Below are the records; tally the lines that include "maxima" and report only the total.

TASK INPUT: Begin

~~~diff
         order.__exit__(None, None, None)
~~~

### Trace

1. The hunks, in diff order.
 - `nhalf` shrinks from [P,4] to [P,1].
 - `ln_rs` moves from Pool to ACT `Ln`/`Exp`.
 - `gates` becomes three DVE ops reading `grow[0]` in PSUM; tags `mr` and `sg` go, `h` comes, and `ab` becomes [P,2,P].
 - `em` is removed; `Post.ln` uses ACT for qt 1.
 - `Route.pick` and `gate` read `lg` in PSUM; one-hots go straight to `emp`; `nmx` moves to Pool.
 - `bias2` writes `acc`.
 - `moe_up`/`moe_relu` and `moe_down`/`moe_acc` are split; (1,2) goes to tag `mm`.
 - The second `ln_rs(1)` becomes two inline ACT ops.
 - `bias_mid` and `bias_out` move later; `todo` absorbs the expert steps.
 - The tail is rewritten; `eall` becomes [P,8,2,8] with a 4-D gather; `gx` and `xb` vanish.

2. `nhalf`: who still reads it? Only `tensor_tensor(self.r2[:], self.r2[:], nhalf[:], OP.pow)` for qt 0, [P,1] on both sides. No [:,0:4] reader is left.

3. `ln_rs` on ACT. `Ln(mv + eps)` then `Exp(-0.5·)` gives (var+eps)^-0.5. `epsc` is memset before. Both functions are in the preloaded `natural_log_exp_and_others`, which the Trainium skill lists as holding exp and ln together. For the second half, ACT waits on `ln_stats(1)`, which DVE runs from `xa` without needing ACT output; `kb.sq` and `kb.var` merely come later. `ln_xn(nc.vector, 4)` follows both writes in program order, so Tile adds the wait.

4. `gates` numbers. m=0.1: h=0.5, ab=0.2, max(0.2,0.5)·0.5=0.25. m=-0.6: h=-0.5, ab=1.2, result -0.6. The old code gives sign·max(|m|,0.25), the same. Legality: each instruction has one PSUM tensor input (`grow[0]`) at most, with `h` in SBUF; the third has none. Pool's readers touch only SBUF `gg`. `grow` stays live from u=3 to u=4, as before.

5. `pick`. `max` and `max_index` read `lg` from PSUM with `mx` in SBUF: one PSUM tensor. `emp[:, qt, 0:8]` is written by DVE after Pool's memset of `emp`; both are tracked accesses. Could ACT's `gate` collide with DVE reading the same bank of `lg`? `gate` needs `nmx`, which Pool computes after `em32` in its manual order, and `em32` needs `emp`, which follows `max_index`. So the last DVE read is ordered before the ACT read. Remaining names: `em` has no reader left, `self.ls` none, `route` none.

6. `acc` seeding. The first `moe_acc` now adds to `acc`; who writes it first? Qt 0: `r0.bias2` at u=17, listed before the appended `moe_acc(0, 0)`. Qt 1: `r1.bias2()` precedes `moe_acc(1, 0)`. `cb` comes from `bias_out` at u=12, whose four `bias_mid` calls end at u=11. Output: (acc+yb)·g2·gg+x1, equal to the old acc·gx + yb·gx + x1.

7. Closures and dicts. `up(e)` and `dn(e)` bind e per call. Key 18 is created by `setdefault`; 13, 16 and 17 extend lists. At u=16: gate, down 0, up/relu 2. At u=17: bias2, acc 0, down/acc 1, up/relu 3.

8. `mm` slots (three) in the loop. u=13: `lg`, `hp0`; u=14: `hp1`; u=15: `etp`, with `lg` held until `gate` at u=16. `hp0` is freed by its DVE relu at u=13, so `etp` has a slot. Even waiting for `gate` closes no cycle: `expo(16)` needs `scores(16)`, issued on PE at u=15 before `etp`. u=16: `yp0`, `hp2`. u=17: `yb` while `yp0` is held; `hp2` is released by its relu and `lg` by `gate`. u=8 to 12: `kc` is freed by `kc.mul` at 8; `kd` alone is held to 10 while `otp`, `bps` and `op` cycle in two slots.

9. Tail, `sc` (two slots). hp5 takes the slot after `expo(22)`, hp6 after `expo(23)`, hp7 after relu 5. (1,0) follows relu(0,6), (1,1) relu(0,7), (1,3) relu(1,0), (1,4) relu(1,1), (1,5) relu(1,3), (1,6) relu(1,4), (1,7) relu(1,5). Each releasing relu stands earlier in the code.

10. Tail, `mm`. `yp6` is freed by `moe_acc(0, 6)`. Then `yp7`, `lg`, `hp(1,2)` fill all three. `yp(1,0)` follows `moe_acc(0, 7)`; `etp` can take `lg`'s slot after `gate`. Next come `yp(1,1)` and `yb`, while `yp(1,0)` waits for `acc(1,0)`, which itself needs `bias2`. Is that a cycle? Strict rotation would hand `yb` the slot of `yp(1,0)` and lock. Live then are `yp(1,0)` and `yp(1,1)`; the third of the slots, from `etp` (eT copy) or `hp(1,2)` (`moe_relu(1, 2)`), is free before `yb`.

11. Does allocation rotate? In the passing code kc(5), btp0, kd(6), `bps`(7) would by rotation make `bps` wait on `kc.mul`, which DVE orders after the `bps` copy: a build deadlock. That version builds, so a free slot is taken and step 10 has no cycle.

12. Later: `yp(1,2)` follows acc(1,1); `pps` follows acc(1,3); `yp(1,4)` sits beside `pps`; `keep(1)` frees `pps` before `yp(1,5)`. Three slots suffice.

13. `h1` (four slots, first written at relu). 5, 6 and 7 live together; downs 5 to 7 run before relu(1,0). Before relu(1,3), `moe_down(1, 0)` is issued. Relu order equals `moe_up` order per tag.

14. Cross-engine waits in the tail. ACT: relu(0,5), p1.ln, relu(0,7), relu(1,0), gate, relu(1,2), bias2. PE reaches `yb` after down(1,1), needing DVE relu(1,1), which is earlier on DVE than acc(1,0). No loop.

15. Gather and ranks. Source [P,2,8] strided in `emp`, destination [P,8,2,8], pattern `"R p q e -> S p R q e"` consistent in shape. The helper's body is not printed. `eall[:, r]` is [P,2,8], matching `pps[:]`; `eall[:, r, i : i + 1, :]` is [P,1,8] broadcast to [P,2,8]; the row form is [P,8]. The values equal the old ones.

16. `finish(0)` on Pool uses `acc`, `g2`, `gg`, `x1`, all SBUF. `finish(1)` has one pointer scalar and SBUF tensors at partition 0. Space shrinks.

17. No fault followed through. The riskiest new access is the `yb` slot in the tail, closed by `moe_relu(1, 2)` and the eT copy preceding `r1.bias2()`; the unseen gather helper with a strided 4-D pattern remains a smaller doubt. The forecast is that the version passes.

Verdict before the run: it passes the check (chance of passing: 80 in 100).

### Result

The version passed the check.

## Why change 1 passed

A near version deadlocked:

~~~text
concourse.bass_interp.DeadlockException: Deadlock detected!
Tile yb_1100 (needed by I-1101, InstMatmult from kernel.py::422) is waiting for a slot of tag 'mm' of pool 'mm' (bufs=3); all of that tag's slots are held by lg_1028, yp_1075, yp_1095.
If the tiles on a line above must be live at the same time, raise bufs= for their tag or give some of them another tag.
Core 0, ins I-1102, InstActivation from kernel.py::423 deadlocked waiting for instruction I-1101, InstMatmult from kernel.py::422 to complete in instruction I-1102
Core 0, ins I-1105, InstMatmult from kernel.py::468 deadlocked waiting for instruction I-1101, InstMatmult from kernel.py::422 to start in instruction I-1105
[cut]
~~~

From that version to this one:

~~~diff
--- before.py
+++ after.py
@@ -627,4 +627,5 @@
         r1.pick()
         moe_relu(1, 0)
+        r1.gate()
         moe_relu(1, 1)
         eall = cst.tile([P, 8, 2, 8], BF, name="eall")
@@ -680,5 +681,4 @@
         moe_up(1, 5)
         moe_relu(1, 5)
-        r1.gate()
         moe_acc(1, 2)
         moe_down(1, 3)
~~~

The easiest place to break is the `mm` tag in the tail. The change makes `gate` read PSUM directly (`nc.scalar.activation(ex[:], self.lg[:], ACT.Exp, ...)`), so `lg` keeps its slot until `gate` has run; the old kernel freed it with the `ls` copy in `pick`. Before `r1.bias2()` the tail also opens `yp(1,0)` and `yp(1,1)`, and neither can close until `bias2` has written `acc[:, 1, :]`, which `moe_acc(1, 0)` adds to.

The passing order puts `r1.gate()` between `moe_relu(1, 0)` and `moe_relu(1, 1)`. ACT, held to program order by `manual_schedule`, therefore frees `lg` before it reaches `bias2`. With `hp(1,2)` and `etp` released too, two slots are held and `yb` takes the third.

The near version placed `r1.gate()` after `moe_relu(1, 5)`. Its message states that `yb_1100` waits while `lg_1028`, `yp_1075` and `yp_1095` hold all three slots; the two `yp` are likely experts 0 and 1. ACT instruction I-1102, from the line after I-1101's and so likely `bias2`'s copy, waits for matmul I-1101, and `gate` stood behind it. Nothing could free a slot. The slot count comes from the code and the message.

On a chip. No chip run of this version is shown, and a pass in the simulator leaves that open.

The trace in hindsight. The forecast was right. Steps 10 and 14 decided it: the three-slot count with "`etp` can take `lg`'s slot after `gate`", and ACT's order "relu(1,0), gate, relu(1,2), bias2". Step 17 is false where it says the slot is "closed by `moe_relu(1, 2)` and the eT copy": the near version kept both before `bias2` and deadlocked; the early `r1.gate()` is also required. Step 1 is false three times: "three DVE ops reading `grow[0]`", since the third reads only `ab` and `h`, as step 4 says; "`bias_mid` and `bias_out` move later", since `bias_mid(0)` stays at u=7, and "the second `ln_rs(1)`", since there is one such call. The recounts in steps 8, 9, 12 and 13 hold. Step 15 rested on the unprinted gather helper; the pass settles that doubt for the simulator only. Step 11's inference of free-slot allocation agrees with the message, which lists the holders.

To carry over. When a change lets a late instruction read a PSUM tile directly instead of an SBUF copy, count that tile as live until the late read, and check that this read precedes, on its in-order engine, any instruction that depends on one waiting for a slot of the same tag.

TASK INPUT: End
TASK INPUT: Begin

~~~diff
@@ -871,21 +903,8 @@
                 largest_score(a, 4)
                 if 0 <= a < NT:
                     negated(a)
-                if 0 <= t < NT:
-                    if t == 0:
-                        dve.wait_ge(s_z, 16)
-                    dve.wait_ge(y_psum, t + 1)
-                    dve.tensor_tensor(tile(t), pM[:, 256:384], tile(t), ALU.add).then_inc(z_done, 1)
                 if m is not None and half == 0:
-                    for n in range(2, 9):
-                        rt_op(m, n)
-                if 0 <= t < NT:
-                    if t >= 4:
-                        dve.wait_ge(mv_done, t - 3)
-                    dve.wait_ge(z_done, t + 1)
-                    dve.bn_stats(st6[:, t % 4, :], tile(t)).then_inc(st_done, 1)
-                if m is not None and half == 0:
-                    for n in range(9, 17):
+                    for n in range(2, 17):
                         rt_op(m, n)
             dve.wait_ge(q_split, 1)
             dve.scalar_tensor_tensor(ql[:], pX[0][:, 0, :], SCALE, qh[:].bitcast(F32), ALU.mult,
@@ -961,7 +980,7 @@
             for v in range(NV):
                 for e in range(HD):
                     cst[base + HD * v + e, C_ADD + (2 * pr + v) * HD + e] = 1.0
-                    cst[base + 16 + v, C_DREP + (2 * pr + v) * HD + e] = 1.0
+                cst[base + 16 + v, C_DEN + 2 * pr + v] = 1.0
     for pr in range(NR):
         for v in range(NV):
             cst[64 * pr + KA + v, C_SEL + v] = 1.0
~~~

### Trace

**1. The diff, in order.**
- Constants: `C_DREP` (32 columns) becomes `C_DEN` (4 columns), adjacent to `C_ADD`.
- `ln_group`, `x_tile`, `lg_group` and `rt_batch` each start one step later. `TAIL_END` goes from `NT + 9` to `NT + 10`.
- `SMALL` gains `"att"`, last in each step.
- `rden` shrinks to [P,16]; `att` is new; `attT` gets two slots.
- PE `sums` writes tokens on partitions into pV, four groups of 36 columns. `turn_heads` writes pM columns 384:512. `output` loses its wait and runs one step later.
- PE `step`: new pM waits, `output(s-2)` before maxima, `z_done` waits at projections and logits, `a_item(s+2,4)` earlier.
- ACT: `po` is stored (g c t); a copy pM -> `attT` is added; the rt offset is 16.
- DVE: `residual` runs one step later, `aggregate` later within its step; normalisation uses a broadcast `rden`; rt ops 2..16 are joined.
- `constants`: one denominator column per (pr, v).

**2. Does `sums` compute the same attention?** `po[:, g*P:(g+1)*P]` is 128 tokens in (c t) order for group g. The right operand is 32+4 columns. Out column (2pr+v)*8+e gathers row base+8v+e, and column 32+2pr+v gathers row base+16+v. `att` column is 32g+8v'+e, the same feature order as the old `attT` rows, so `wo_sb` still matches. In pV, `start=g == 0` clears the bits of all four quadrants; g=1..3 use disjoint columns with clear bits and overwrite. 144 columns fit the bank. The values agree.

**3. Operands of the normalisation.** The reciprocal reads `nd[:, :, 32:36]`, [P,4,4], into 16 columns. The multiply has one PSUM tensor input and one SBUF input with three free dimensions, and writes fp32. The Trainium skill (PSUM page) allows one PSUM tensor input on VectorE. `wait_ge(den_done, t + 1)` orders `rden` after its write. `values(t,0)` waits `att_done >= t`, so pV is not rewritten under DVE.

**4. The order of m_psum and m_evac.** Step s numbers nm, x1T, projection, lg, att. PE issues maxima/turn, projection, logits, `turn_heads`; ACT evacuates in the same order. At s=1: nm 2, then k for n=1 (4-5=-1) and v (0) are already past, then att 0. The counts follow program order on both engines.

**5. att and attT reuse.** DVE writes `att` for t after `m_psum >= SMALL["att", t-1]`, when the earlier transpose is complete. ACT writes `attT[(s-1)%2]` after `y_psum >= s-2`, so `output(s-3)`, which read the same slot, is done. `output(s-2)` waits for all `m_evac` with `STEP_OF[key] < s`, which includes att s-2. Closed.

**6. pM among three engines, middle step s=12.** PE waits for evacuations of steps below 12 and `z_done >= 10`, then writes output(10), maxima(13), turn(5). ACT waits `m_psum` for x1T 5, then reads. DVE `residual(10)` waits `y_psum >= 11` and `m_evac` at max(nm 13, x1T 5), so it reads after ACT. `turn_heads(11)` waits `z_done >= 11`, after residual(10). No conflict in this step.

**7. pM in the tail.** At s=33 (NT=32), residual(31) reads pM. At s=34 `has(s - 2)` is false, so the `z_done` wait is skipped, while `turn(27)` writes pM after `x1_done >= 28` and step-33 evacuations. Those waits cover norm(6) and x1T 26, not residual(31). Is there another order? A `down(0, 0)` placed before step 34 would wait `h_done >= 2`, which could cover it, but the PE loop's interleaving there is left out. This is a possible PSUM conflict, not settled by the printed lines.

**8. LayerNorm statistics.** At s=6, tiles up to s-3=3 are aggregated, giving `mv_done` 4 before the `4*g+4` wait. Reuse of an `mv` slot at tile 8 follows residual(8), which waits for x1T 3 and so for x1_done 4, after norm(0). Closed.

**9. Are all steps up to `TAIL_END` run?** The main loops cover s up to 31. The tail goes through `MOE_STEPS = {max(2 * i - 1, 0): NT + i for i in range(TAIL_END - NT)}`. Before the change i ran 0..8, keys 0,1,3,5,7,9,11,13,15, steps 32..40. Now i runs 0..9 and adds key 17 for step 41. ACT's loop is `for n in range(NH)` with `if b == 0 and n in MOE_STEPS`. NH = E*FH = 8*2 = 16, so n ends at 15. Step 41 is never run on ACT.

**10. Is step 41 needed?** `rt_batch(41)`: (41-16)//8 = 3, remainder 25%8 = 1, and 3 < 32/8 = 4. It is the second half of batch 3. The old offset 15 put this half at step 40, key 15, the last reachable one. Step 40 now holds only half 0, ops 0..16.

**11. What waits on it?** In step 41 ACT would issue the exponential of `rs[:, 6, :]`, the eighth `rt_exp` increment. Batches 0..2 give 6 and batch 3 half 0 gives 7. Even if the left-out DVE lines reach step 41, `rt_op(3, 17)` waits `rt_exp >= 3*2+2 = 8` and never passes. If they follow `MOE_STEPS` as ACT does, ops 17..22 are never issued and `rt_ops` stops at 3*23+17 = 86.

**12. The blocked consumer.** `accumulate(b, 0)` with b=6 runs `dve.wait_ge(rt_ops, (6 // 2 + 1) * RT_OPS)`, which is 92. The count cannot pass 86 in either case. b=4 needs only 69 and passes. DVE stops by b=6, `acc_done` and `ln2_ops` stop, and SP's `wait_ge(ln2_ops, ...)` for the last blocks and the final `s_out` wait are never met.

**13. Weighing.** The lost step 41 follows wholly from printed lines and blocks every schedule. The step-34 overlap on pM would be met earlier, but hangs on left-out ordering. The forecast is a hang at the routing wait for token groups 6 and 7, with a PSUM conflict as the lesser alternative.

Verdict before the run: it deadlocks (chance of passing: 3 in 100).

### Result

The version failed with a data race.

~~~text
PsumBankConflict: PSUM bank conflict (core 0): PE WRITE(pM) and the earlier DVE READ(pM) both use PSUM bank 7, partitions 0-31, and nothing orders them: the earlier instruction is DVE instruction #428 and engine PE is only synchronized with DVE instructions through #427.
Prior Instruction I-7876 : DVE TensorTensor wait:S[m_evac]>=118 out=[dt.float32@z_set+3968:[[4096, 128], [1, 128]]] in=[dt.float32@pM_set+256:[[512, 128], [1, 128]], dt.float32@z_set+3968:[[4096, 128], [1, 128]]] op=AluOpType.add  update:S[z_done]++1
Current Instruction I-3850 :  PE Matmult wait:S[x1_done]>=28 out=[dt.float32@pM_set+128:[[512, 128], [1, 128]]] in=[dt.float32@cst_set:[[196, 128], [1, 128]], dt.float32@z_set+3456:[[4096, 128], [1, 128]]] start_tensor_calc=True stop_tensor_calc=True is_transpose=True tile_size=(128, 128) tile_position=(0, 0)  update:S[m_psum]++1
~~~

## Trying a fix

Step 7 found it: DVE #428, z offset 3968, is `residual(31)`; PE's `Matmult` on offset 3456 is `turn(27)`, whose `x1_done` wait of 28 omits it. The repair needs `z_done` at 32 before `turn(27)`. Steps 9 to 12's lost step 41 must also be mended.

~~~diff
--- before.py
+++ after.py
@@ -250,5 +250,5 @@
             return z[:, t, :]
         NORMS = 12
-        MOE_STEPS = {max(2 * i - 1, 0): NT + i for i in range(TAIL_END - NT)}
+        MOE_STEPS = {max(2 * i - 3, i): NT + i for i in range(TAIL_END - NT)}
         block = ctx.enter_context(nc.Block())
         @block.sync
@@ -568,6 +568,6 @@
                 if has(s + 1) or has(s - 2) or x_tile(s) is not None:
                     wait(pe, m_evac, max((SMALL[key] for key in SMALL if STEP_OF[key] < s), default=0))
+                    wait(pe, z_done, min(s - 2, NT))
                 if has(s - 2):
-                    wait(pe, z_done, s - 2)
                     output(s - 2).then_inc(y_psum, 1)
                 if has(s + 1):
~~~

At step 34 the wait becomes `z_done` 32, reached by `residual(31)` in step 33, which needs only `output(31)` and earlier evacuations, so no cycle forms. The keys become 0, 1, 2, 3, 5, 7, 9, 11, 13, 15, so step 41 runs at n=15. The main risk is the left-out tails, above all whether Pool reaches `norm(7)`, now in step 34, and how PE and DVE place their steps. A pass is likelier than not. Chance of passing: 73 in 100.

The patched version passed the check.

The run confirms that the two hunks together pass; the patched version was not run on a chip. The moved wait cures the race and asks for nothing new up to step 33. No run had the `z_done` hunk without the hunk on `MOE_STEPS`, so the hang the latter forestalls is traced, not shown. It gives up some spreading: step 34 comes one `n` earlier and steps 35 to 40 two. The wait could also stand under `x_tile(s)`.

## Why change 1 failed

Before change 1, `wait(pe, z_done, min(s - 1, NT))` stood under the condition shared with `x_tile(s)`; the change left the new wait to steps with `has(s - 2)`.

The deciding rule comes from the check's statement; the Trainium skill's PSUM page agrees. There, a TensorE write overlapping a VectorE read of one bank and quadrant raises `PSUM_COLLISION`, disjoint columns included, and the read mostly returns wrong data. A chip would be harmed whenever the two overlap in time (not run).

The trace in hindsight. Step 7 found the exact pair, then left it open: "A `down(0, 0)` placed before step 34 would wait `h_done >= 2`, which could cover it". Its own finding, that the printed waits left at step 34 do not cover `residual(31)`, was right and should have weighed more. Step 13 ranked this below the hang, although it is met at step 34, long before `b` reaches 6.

TASK INPUT: End

SOLUTION FOR THIS EXERCISE: 3